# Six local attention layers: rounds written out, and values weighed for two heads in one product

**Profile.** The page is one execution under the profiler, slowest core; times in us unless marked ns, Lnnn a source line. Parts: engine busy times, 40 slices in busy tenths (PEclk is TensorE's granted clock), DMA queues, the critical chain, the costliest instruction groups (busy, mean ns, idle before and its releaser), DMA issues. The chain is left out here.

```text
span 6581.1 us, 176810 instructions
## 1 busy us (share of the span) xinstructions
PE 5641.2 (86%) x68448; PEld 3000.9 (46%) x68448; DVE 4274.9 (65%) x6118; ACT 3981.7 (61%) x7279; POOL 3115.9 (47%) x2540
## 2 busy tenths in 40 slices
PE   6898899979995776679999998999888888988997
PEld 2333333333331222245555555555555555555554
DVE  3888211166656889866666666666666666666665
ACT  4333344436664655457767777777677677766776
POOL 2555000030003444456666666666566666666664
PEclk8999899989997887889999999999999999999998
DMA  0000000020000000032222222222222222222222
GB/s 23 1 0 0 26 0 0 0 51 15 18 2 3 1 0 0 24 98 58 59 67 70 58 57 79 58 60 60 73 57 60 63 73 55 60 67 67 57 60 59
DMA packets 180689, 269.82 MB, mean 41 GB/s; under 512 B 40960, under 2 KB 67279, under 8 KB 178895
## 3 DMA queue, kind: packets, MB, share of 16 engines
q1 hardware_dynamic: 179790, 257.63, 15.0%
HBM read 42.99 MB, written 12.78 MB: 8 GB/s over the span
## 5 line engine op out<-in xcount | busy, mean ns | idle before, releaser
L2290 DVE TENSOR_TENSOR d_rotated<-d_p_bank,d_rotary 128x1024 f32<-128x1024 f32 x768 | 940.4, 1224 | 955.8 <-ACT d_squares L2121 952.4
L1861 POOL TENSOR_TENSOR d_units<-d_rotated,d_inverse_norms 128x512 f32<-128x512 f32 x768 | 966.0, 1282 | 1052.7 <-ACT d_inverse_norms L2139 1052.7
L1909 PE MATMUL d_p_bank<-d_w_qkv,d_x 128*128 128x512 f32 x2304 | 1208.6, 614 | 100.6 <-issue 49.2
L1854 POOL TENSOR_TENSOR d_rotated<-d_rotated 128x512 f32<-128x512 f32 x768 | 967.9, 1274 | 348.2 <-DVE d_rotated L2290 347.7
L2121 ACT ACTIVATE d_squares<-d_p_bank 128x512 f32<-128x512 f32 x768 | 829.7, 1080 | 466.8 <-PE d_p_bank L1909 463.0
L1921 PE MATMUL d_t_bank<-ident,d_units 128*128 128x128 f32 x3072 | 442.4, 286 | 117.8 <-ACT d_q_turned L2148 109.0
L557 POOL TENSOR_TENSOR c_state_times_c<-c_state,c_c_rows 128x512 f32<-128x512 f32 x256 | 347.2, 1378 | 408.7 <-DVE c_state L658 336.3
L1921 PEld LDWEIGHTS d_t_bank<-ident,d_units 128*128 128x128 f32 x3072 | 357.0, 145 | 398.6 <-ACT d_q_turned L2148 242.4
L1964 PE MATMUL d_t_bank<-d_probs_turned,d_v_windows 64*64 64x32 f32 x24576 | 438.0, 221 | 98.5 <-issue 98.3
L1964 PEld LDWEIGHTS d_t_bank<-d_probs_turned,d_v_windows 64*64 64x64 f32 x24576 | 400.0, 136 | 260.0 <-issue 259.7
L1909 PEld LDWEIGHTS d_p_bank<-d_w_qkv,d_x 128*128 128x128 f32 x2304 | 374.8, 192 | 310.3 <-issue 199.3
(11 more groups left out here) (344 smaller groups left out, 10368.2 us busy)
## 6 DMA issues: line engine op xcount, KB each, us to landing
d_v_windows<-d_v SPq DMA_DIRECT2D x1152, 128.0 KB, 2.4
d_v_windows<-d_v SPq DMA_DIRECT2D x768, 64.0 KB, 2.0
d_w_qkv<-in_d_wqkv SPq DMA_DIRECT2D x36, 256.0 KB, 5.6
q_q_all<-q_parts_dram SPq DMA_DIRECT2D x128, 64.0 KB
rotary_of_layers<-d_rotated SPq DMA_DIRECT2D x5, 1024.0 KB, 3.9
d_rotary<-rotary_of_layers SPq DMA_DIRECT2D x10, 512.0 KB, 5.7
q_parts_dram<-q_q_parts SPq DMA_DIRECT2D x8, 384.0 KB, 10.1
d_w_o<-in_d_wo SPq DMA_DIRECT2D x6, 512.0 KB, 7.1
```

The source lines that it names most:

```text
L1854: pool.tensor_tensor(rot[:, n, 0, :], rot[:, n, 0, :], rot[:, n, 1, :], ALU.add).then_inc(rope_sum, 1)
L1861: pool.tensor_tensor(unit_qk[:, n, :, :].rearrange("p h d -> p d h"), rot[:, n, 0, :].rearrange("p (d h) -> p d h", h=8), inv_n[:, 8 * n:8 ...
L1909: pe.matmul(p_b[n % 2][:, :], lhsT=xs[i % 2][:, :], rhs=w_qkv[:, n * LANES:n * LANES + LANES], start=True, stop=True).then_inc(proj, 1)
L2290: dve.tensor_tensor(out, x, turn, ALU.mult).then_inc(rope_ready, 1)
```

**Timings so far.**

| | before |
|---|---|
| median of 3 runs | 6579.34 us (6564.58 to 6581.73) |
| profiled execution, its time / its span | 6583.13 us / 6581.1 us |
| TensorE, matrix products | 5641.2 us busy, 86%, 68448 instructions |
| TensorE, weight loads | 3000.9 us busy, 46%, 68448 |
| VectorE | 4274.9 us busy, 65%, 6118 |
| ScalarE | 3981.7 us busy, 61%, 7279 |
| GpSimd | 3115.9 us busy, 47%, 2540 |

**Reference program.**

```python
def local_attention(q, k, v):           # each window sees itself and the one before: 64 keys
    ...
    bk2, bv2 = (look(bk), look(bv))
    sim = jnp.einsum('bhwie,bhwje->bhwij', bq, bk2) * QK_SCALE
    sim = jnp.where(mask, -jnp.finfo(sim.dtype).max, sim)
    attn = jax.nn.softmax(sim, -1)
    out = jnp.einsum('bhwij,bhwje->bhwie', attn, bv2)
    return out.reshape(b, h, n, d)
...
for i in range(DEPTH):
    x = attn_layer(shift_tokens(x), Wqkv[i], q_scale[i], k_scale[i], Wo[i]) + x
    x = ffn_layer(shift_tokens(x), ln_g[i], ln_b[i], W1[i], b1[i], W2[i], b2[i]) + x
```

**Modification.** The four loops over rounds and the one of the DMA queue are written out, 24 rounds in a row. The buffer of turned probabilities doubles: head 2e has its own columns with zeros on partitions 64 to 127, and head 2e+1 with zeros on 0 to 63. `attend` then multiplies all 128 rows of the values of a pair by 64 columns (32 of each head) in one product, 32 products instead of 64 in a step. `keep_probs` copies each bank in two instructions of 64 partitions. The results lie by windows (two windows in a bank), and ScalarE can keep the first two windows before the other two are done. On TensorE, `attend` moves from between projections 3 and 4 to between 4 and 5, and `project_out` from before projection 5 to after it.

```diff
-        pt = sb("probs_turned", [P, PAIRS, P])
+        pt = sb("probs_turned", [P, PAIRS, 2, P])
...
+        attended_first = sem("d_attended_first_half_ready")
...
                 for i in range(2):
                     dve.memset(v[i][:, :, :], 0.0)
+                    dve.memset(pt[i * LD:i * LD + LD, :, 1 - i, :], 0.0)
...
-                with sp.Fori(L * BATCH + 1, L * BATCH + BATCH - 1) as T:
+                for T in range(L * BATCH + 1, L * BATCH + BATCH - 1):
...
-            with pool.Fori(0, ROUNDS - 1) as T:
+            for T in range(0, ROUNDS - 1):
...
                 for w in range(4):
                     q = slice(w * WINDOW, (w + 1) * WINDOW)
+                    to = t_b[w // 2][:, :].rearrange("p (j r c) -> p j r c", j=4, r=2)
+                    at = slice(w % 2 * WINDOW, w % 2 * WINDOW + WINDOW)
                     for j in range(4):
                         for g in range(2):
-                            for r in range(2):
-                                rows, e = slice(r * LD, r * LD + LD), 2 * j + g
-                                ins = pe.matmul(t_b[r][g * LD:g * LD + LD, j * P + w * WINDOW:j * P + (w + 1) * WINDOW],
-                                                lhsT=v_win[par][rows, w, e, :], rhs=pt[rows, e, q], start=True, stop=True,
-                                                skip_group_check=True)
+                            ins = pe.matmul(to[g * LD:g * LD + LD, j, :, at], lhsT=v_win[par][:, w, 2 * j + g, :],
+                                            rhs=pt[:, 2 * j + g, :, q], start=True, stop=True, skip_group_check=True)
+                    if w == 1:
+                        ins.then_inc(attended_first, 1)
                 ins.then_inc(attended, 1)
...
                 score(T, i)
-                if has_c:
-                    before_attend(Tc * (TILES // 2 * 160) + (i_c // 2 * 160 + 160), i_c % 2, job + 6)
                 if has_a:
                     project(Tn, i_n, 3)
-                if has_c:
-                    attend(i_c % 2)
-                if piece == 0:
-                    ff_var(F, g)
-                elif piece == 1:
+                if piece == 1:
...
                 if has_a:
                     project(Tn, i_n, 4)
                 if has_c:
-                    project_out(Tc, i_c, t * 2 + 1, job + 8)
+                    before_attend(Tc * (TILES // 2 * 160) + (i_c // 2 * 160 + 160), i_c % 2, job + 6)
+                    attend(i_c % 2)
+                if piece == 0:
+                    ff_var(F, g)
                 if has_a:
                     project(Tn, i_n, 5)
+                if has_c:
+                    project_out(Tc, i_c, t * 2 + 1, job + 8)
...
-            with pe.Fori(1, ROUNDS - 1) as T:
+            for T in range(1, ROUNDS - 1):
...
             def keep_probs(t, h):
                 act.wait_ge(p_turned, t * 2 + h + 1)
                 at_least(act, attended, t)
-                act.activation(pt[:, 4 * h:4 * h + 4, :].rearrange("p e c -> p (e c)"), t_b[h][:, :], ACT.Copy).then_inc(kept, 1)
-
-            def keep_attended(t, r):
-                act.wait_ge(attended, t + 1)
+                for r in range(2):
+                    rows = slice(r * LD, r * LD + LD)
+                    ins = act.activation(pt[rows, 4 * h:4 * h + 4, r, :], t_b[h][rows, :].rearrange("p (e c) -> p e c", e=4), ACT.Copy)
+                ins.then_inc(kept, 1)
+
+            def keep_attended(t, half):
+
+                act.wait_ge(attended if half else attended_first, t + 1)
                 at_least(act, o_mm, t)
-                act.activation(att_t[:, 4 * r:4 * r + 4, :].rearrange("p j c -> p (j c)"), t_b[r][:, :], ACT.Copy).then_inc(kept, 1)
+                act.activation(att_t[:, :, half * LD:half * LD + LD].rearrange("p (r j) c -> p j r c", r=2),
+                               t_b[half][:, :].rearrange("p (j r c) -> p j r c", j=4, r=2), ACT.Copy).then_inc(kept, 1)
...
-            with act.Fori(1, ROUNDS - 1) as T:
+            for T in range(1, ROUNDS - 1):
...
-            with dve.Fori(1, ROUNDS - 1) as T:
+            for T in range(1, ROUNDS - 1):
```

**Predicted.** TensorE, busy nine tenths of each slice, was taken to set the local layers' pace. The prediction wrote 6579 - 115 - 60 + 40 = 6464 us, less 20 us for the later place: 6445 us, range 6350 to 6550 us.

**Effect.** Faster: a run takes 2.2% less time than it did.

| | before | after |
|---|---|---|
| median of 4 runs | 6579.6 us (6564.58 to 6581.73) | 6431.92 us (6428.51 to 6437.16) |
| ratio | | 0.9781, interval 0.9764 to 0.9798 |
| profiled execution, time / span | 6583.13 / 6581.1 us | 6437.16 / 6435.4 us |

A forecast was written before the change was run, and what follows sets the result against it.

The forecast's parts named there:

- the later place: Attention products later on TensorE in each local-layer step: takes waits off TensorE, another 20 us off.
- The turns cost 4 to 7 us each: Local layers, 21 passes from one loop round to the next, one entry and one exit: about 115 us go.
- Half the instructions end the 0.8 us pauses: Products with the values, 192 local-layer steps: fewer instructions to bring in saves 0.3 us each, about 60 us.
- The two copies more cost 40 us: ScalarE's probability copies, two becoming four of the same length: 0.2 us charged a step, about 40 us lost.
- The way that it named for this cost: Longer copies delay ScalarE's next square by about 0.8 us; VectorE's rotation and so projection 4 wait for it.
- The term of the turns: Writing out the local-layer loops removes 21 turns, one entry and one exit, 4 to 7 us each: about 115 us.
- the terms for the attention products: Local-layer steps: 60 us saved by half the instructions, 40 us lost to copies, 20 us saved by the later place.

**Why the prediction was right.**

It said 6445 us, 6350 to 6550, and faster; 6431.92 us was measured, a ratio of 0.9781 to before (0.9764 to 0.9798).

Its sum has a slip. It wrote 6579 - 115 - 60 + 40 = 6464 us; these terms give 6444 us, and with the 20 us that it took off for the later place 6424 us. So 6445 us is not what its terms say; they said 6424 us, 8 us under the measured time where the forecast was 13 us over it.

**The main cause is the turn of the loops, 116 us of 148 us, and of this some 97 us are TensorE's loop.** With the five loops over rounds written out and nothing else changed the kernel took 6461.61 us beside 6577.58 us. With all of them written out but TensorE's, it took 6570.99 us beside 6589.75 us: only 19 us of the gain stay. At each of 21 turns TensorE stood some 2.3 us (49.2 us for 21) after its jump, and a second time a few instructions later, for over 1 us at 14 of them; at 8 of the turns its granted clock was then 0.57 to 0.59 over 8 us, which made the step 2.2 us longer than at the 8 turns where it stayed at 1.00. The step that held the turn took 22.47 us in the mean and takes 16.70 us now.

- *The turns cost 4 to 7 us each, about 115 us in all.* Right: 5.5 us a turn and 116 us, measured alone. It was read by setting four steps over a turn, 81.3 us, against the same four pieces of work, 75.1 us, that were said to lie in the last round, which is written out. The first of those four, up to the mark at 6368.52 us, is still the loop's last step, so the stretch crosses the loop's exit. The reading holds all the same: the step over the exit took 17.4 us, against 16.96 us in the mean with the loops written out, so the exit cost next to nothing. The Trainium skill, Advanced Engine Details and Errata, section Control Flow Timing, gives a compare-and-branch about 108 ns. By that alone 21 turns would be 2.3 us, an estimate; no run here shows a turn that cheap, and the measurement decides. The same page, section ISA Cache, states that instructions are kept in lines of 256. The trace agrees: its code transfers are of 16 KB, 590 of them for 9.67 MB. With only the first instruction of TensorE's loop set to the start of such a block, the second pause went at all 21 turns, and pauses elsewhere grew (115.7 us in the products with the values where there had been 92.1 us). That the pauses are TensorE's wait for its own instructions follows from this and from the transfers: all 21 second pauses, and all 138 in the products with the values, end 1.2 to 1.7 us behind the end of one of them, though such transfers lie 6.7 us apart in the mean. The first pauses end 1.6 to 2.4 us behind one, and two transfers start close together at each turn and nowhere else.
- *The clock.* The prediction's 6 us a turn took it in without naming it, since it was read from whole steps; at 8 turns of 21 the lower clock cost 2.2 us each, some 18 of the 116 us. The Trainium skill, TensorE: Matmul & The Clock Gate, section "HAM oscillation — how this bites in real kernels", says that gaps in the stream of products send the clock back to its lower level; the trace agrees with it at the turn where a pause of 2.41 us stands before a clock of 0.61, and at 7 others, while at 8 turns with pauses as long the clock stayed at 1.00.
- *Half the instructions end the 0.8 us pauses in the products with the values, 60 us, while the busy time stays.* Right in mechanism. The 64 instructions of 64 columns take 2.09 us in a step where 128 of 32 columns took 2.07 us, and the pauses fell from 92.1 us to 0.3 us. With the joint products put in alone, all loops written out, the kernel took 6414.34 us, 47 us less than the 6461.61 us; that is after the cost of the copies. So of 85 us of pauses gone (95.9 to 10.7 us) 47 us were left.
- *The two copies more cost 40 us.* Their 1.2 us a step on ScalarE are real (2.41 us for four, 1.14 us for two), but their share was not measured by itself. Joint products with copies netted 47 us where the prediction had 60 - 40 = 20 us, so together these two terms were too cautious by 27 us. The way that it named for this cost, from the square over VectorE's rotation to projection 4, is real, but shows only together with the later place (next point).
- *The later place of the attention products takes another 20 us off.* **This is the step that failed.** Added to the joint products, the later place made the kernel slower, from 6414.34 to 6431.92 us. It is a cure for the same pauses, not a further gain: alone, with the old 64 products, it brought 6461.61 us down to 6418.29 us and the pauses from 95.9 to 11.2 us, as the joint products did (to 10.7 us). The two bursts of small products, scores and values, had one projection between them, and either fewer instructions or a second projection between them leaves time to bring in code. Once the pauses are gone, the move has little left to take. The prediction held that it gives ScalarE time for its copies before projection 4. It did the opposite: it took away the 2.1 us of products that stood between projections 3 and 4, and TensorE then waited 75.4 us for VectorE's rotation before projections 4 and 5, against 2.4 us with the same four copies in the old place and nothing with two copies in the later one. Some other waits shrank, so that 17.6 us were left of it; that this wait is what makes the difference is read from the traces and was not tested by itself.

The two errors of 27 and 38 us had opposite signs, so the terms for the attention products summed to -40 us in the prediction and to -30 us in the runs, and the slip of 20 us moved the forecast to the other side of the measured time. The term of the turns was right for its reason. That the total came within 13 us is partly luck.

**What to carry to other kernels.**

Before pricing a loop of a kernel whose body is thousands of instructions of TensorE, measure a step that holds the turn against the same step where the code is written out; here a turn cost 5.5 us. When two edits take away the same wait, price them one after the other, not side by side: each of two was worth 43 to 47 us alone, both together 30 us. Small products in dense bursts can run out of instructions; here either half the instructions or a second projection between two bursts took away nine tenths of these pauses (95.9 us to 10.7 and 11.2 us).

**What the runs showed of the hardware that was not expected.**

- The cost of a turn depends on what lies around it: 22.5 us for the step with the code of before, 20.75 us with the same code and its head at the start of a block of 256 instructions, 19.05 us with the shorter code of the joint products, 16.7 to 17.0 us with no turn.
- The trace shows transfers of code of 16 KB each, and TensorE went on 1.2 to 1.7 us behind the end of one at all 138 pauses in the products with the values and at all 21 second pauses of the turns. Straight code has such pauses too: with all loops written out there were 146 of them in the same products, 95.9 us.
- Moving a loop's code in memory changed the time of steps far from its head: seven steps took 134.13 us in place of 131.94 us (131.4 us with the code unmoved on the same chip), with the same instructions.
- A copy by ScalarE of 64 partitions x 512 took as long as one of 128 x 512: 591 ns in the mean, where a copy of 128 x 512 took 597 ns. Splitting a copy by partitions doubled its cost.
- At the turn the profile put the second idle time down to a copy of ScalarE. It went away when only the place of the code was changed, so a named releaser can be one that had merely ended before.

» **What you will do**
Across all the records above, find each line with "bhwij" in it and copy it.

» **Output**
    sim = jnp.einsum('bhwie,bhwje->bhwij', bq, bk2) * QK_SCALE
    out = jnp.einsum('bhwij,bhwje->bhwie', attn, bv2)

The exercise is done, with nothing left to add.